◆ PROBLEM TO SOLVE:
When the line containing "Result: the version failed with a data race." appears in the listing below, set it down along with each later line through the end, exactly as written, and nothing before it.
___ PROVIDED INFORMATION
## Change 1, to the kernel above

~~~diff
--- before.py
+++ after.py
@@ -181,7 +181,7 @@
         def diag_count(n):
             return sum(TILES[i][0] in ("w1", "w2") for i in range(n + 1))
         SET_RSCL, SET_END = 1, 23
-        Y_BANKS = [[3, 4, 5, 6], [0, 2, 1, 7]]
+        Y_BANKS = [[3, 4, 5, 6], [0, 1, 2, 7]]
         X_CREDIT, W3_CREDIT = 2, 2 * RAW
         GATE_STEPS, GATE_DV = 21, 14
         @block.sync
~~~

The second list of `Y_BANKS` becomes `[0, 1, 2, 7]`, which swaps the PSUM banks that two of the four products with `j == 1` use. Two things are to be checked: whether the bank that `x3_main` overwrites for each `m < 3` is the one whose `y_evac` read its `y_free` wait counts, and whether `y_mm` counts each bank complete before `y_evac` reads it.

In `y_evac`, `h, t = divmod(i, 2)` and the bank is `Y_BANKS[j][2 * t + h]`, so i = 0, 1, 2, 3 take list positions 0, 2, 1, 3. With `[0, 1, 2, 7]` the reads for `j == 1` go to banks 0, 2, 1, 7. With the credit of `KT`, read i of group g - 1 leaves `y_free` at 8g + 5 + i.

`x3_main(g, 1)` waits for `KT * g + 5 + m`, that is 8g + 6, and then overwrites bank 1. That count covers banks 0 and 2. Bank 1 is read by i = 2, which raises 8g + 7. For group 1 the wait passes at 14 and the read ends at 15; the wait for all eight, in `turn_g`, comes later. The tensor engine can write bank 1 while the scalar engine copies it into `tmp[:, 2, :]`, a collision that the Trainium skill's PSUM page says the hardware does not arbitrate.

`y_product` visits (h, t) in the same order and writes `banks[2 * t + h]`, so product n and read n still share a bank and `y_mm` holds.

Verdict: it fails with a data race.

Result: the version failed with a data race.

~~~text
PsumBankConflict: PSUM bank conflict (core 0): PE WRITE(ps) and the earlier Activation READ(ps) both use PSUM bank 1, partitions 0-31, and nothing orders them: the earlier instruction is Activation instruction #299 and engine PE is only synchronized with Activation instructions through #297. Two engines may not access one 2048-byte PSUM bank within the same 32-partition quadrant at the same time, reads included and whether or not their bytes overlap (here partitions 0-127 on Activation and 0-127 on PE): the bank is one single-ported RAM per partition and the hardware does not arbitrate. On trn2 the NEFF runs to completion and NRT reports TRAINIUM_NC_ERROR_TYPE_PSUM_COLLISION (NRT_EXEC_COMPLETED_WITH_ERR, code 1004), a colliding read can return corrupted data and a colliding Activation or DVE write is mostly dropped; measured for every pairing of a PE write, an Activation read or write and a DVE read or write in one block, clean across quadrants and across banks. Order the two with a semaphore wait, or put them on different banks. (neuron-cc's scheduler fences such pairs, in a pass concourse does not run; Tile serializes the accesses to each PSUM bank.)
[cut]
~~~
______
◆ RESULT OF THIS EXERCISE:
Result: the version failed with a data race.

~~~text
PsumBankConflict: PSUM bank conflict (core 0): PE WRITE(ps) and the earlier Activation READ(ps) both use PSUM bank 1, partitions 0-31, and nothing orders them: the earlier instruction is Activation instruction #299 and engine PE is only synchronized with Activation instructions through #297. Two engines may not access one 2048-byte PSUM bank within the same 32-partition quadrant at the same time, reads included and whether or not their bytes overlap (here partitions 0-127 on Activation and 0-127 on PE): the bank is one single-ported RAM per partition and the hardware does not arbitrate. On trn2 the NEFF runs to completion and NRT reports TRAINIUM_NC_ERROR_TYPE_PSUM_COLLISION (NRT_EXEC_COMPLETED_WITH_ERR, code 1004), a colliding read can return corrupted data and a colliding Activation or DVE write is mostly dropped; measured for every pairing of a PE write, an Activation read or write and a DVE read or write in one block, clean across quadrants and across banks. Order the two with a semaphore wait, or put them on different banks. (neuron-cc's scheduler fences such pairs, in a pass concourse does not run; Tile serializes the accesses to each PSUM bank.)
[cut]
~~~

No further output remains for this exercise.